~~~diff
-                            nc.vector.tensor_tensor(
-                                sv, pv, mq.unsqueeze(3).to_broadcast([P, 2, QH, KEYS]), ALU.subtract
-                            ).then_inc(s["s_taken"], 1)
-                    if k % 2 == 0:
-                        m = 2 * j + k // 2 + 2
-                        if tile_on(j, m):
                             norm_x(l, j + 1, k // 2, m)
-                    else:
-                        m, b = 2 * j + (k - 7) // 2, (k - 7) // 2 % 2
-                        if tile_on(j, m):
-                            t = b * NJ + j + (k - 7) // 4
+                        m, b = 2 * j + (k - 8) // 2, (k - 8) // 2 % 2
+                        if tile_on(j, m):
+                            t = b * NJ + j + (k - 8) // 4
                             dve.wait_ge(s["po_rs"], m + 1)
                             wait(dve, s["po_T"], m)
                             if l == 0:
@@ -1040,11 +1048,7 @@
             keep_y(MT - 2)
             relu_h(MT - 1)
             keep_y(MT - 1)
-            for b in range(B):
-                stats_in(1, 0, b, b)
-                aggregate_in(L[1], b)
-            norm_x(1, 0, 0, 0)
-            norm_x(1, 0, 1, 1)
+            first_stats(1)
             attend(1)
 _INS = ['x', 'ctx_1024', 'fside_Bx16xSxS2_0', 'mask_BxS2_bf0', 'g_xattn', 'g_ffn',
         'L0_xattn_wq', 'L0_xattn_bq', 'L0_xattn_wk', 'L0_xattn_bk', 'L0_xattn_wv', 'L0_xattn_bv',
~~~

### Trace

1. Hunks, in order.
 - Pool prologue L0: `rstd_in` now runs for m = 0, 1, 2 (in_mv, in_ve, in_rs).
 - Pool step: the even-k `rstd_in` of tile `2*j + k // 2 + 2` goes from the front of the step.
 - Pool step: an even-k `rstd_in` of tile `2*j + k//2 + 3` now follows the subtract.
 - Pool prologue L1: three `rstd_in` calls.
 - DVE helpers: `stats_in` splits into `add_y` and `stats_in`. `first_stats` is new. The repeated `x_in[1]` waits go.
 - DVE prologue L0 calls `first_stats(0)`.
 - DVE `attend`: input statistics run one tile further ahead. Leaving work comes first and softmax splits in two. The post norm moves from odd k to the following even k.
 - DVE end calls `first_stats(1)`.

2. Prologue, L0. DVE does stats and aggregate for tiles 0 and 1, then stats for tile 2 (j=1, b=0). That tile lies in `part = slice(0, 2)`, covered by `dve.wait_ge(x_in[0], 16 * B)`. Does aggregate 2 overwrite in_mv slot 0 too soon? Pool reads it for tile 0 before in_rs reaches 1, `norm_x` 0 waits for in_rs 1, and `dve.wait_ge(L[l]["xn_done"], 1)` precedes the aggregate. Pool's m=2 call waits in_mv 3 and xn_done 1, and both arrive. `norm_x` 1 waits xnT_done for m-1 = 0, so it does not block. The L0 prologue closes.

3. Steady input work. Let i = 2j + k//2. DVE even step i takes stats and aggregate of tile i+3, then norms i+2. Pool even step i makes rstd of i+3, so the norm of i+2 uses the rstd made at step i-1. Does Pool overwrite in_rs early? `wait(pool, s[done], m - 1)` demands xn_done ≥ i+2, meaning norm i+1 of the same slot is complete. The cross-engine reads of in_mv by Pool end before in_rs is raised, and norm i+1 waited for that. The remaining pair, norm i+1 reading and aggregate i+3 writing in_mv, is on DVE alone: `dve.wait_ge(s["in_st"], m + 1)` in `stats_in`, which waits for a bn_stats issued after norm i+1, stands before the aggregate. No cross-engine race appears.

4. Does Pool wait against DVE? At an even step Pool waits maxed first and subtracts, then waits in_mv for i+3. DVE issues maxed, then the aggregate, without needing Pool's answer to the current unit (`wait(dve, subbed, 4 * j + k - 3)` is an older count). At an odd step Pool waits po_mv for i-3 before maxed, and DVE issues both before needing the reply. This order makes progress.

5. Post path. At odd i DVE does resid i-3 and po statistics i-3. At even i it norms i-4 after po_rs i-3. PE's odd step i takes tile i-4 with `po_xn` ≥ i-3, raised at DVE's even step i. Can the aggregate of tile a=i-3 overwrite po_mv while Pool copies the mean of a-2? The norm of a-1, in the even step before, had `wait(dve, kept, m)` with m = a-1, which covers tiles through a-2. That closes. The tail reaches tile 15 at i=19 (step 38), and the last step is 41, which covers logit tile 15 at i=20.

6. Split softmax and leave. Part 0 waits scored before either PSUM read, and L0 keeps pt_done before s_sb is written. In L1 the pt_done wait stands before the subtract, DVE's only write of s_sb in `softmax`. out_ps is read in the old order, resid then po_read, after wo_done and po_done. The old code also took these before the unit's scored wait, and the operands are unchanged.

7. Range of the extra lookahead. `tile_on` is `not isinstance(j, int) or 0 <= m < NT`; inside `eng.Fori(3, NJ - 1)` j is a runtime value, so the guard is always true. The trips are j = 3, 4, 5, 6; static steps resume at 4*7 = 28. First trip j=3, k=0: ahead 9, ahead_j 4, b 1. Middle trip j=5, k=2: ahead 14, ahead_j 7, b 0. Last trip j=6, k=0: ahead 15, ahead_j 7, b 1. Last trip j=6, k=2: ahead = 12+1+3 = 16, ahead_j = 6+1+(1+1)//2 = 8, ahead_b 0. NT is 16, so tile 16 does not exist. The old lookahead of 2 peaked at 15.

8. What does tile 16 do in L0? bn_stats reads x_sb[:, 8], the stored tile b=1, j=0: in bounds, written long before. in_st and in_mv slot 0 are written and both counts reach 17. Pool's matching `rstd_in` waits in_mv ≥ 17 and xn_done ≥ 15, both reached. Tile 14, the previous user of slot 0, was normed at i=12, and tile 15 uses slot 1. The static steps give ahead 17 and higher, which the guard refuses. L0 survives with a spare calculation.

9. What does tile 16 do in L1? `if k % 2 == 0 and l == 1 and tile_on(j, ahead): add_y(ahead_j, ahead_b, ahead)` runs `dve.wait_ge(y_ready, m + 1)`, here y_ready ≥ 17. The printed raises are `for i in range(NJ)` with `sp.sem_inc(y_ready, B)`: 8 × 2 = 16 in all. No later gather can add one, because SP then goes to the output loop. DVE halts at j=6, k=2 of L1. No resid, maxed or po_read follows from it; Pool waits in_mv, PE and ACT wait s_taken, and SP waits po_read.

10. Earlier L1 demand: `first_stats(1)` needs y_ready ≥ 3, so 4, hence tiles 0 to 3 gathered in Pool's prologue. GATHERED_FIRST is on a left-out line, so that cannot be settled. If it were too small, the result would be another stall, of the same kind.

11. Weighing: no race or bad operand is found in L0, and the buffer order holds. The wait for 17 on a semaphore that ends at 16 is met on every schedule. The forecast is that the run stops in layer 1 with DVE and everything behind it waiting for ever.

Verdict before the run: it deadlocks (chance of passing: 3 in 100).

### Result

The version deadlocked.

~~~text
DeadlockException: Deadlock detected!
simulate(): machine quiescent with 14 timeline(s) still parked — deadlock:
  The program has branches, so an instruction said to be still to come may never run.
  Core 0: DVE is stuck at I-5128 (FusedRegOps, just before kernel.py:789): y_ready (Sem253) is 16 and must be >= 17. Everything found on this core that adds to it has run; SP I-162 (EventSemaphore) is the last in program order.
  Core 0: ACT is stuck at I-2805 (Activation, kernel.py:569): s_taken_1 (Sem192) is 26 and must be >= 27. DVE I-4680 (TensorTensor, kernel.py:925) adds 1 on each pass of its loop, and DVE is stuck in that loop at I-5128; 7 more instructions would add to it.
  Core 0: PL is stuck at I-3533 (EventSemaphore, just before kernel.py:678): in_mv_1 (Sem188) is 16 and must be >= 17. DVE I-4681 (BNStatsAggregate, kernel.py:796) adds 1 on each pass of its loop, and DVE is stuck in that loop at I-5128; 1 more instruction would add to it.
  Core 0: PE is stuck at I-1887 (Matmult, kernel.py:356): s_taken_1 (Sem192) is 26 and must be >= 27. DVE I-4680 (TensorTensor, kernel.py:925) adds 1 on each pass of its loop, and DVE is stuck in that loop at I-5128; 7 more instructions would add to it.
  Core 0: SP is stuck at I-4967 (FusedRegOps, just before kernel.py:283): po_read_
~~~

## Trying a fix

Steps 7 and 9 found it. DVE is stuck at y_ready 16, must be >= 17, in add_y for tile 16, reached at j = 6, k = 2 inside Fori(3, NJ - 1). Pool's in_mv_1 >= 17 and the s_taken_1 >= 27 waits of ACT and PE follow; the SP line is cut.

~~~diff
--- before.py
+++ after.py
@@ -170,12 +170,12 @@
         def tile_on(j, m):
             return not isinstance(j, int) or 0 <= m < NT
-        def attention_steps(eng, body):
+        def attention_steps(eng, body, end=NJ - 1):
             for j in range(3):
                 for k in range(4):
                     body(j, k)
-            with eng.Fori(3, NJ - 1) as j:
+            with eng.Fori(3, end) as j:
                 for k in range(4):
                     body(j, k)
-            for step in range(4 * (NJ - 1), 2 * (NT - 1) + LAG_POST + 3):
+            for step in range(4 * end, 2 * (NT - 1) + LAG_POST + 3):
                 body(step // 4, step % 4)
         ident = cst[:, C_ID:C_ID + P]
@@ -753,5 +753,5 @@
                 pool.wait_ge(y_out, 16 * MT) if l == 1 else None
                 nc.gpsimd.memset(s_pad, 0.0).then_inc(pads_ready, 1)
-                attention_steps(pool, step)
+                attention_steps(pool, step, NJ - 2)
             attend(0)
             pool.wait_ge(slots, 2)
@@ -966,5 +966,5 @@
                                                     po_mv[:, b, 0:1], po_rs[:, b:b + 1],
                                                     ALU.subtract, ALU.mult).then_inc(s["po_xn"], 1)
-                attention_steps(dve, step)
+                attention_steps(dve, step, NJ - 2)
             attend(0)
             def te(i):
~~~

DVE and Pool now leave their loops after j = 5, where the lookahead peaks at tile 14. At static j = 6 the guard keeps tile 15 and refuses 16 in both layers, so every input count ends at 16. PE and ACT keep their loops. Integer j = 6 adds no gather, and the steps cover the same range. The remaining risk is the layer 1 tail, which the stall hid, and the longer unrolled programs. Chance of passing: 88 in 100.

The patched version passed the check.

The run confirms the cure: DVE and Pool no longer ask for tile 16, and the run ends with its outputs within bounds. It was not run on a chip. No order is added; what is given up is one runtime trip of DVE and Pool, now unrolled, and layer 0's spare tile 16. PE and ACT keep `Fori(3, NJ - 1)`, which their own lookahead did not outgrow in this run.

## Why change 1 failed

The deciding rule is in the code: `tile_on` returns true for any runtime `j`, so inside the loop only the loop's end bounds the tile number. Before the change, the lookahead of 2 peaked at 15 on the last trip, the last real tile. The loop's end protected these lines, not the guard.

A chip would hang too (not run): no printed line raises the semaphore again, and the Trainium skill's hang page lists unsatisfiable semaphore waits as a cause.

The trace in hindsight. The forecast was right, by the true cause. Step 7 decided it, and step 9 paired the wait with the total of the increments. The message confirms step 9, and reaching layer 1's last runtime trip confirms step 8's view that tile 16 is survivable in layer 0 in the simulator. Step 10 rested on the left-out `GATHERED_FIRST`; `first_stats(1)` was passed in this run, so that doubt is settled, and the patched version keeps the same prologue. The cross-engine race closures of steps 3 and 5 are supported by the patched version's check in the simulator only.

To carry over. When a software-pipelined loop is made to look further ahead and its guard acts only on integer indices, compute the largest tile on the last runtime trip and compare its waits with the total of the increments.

#####

Look through the entries above, and wherever a line holds the word "written", copy it.

6. Split softmax and leave. Part 0 waits scored before either PSUM read, and L0 keeps pt_done before s_sb is written. In L1 the pt_done wait stands before the subtract, DVE's only write of s_sb in `softmax`. out_ps is read in the old order, resid then po_read, after wo_done and po_done. The old code also took these before the unit's scored wait, and the operands are unchanged.
8. What does tile 16 do in L0? bn_stats reads x_sb[:, 8], the stored tile b=1, j=0: in bounds, written long before. in_st and in_mv slot 0 are written and both counts reach 17. Pool's matching `rstd_in` waits in_mv ≥ 17 and xn_done ≥ 15, both reached. Tile 14, the previous user of slot 0, was normed at i=12, and tile 15 uses slot 1. The static steps give ahead 17 and higher, which the guard refuses. L0 survives with a spare calculation.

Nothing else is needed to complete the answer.